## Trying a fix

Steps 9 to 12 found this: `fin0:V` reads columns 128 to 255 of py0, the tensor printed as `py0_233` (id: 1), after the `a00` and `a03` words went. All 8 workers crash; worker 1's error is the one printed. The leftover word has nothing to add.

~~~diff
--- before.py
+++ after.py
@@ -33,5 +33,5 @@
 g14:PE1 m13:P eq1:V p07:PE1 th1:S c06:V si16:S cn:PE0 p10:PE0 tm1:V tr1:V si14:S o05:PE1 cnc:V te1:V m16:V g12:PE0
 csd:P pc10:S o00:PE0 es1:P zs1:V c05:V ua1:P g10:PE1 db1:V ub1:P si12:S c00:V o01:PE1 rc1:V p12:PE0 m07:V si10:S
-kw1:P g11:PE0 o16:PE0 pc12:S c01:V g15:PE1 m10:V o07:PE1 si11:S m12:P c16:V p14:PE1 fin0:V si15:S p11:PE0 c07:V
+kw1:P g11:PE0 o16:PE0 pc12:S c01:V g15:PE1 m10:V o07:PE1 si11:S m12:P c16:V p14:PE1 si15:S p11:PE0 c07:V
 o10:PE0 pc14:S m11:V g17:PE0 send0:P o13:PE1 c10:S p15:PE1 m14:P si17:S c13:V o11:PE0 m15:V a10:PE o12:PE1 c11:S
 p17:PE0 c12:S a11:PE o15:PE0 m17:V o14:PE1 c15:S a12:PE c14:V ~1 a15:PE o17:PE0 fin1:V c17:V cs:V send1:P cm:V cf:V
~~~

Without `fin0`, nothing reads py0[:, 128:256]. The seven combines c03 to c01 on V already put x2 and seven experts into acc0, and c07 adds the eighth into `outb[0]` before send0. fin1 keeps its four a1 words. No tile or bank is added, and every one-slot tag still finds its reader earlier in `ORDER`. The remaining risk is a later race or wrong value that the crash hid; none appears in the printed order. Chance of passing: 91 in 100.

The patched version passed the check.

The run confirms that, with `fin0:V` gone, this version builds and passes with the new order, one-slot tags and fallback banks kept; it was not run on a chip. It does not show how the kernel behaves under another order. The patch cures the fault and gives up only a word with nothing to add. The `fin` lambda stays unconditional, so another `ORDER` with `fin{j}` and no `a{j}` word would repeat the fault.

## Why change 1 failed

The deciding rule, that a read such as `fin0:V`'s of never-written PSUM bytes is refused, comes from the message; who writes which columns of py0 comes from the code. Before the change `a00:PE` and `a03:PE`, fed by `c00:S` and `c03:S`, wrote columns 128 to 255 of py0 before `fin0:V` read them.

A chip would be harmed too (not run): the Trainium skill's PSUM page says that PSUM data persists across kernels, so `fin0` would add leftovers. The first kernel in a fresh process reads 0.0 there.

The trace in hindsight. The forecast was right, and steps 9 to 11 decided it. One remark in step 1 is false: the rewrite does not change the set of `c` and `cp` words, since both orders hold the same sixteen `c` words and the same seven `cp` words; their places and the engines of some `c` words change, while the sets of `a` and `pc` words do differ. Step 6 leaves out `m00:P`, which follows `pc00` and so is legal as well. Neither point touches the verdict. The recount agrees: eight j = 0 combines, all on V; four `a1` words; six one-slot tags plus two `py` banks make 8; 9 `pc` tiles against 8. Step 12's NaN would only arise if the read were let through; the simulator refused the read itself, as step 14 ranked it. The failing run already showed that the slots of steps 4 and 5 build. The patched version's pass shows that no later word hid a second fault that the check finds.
——
== WHAT YOU NEED TO DO ==
After reading the data above, return it verbatim in full.

== TASK OUTPUT ==
## Trying a fix

Steps 9 to 12 found this: `fin0:V` reads columns 128 to 255 of py0, the tensor printed as `py0_233` (id: 1), after the `a00` and `a03` words went. All 8 workers crash; worker 1's error is the one printed. The leftover word has nothing to add.

~~~diff
--- before.py
+++ after.py
@@ -33,5 +33,5 @@
 g14:PE1 m13:P eq1:V p07:PE1 th1:S c06:V si16:S cn:PE0 p10:PE0 tm1:V tr1:V si14:S o05:PE1 cnc:V te1:V m16:V g12:PE0
 csd:P pc10:S o00:PE0 es1:P zs1:V c05:V ua1:P g10:PE1 db1:V ub1:P si12:S c00:V o01:PE1 rc1:V p12:PE0 m07:V si10:S
-kw1:P g11:PE0 o16:PE0 pc12:S c01:V g15:PE1 m10:V o07:PE1 si11:S m12:P c16:V p14:PE1 fin0:V si15:S p11:PE0 c07:V
+kw1:P g11:PE0 o16:PE0 pc12:S c01:V g15:PE1 m10:V o07:PE1 si11:S m12:P c16:V p14:PE1 si15:S p11:PE0 c07:V
 o10:PE0 pc14:S m11:V g17:PE0 send0:P o13:PE1 c10:S p15:PE1 m14:P si17:S c13:V o11:PE0 m15:V a10:PE o12:PE1 c11:S
 p17:PE0 c12:S a11:PE o15:PE0 m17:V o14:PE1 c15:S a12:PE c14:V ~1 a15:PE o17:PE0 fin1:V c17:V cs:V send1:P cm:V cf:V
~~~

Without `fin0`, nothing reads py0[:, 128:256]. The seven combines c03 to c01 on V already put x2 and seven experts into acc0, and c07 adds the eighth into `outb[0]` before send0. fin1 keeps its four a1 words. No tile or bank is added, and every one-slot tag still finds its reader earlier in `ORDER`. The remaining risk is a later race or wrong value that the crash hid; none appears in the printed order. Chance of passing: 91 in 100.

The patched version passed the check.

The run confirms that, with `fin0:V` gone, this version builds and passes with the new order, one-slot tags and fallback banks kept; it was not run on a chip. It does not show how the kernel behaves under another order. The patch cures the fault and gives up only a word with nothing to add. The `fin` lambda stays unconditional, so another `ORDER` with `fin{j}` and no `a{j}` word would repeat the fault.

## Why change 1 failed

The deciding rule, that a read such as `fin0:V`'s of never-written PSUM bytes is refused, comes from the message; who writes which columns of py0 comes from the code. Before the change `a00:PE` and `a03:PE`, fed by `c00:S` and `c03:S`, wrote columns 128 to 255 of py0 before `fin0:V` read them.

A chip would be harmed too (not run): the Trainium skill's PSUM page says that PSUM data persists across kernels, so `fin0` would add leftovers. The first kernel in a fresh process reads 0.0 there.

The trace in hindsight. The forecast was right, and steps 9 to 11 decided it. One remark in step 1 is false: the rewrite does not change the set of `c` and `cp` words, since both orders hold the same sixteen `c` words and the same seven `cp` words; their places and the engines of some `c` words change, while the sets of `a` and `pc` words do differ. Step 6 leaves out `m00:P`, which follows `pc00` and so is legal as well. Neither point touches the verdict. The recount agrees: eight j = 0 combines, all on V; four `a1` words; six one-slot tags plus two `py` banks make 8; 9 `pc` tiles against 8. Step 12's NaN would only arise if the read were let through; the simulator refused the read itself, as step 14 ranked it. The failing run already showed that the slots of steps 4 and 5 build. The patched version's pass shows that no later word hid a second fault that the check finds.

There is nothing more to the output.